In the TV category, María Leticia Gómez of KDTV in San Francisco won for her series on how parents in three different communities in the San Francisco Bay area support their children’s school districts, and how Latino parents can participate in their kids’ education. Judges comment: “The series is informative and provides a great community service. It shows how even those without a lot of money can contribute to their children’s education.”

At the dinner, CCNMA will honor Pilar Marrero of La Opinión and Laurie Ochoa of Slake: Los Angeles for career achievement. The Castellano Family Foundation in San Jose will be honored for its longtime support of CCNMA’s San Jose chapter’s high school journalism workshop. The Los Angeles Times will be honored for its series of stories on the financial scandal in the city of Bell, which helped empower the mostly Latino community to take back their city.

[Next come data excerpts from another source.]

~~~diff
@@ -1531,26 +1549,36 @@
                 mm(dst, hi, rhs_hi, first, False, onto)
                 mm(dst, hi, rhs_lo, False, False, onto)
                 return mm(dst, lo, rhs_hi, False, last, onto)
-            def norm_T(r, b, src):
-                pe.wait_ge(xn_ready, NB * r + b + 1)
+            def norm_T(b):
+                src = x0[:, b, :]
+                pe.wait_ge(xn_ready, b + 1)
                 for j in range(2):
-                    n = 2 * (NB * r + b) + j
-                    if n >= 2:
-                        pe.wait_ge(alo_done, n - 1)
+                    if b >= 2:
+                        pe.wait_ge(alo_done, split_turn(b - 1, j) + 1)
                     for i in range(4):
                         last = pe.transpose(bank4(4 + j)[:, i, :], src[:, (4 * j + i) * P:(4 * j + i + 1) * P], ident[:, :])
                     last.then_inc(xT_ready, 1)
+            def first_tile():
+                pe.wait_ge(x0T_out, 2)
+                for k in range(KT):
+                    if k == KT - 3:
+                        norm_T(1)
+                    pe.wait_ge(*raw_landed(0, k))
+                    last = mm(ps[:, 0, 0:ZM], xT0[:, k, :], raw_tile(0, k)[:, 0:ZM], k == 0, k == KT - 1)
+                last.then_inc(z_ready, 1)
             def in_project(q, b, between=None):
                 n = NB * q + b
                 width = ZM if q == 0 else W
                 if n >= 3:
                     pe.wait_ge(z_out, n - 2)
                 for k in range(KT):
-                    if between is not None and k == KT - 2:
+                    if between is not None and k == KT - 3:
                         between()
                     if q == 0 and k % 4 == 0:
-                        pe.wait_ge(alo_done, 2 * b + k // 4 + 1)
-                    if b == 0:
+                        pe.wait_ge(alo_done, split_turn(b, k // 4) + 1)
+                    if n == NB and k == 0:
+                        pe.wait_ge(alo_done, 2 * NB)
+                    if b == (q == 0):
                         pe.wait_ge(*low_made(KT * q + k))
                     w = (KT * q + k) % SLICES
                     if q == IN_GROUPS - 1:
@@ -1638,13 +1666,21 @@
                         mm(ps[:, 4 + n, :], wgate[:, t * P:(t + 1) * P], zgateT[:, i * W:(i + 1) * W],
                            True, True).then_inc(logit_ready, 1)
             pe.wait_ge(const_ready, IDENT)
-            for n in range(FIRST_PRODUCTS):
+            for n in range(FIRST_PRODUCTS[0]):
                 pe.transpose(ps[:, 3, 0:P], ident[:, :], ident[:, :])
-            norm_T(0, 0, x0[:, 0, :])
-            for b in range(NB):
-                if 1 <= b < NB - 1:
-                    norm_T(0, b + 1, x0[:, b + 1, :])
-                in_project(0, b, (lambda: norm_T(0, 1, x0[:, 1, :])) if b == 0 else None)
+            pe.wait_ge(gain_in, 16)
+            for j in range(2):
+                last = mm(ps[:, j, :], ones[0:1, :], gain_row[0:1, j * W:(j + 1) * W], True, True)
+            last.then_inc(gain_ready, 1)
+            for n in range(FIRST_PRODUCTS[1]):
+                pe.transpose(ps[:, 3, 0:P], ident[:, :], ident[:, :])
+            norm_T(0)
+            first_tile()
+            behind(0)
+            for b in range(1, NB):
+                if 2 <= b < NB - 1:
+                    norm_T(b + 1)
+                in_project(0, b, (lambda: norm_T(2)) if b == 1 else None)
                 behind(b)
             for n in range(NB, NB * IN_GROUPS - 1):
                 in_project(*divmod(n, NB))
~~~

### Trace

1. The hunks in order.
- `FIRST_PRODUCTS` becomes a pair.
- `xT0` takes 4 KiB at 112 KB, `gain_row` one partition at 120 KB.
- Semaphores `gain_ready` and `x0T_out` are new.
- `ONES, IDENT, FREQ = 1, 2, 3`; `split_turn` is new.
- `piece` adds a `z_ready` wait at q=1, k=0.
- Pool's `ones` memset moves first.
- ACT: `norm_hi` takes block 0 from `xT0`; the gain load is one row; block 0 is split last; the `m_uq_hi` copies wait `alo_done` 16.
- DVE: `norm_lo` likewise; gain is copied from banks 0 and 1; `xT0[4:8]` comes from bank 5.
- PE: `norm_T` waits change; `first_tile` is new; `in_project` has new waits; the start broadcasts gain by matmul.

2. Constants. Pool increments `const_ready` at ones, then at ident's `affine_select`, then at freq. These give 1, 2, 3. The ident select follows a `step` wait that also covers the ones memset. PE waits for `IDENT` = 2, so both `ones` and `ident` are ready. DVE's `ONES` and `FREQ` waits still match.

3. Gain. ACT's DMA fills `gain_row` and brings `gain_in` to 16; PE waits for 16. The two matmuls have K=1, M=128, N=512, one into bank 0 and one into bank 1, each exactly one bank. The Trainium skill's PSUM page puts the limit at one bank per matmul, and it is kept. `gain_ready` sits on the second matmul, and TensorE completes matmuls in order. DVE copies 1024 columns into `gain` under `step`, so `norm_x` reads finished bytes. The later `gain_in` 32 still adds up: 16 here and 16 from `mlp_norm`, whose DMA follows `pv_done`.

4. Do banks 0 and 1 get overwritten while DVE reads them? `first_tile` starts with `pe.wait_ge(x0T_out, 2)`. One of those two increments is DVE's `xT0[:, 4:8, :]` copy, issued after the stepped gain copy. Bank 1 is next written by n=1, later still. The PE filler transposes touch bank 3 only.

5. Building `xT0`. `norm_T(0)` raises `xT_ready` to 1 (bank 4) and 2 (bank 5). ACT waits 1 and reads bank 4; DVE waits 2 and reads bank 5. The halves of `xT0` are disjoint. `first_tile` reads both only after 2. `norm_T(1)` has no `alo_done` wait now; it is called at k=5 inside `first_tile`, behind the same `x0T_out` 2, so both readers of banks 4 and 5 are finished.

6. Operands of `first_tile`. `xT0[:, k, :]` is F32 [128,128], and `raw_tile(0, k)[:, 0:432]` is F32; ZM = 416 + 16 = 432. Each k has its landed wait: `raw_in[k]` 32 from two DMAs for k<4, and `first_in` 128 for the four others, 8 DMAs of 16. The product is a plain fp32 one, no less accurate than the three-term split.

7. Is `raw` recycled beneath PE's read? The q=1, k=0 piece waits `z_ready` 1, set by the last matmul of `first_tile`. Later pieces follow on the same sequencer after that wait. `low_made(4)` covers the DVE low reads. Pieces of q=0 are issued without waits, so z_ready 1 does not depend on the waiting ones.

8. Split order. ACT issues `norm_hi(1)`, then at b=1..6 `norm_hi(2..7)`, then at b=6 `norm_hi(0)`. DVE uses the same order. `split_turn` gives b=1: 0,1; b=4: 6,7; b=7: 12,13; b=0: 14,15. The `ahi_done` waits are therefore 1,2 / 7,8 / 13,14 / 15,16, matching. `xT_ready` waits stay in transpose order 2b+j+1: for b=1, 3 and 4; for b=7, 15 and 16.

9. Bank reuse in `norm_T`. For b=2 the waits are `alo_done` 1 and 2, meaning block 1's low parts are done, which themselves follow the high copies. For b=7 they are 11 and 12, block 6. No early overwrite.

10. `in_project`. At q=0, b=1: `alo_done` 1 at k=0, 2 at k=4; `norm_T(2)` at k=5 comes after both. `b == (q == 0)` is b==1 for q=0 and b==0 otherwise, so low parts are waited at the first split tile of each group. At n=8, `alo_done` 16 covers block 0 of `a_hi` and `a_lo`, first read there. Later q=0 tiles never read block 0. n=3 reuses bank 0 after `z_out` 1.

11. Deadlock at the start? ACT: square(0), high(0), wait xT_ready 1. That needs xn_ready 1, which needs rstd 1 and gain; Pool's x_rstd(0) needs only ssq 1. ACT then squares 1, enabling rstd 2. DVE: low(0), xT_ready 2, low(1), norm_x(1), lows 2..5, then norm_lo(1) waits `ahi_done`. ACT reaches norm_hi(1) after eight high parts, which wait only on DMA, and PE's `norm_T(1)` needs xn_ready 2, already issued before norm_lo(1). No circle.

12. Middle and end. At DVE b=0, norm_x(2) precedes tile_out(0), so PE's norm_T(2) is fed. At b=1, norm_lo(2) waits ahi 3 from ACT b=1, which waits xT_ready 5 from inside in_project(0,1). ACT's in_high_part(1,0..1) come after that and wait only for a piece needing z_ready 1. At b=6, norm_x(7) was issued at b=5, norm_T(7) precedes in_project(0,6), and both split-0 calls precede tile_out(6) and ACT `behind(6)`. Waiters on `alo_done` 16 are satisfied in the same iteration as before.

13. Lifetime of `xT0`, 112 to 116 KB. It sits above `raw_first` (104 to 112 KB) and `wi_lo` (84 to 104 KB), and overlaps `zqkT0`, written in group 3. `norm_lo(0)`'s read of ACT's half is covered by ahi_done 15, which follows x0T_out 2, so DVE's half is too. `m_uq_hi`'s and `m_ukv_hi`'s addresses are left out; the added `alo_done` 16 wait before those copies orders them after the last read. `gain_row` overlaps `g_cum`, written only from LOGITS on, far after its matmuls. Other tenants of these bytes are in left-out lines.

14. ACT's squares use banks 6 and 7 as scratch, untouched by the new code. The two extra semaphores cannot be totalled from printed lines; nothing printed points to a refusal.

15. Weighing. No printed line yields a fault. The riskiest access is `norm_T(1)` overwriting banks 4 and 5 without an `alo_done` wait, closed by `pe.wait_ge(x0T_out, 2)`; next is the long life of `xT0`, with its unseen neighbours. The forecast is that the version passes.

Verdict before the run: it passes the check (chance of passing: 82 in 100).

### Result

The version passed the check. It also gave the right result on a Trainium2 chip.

The awards are named after the late Ruben Salazar, who at the time of his death in 1970 was a columnist for the Los Angeles Times and news director of Spanish-language television station KMEX in Los Angeles.

CCNMA: Latino Journalists of California is a 39-year-old Los Angeles-based nonprofit organization housed at the University of Southern California’s Annenberg School for Communication & Journalism. The group is dedicated to the advancement of Latino journalists and to fostering fair and accurate portrayals of Latinos in the news media.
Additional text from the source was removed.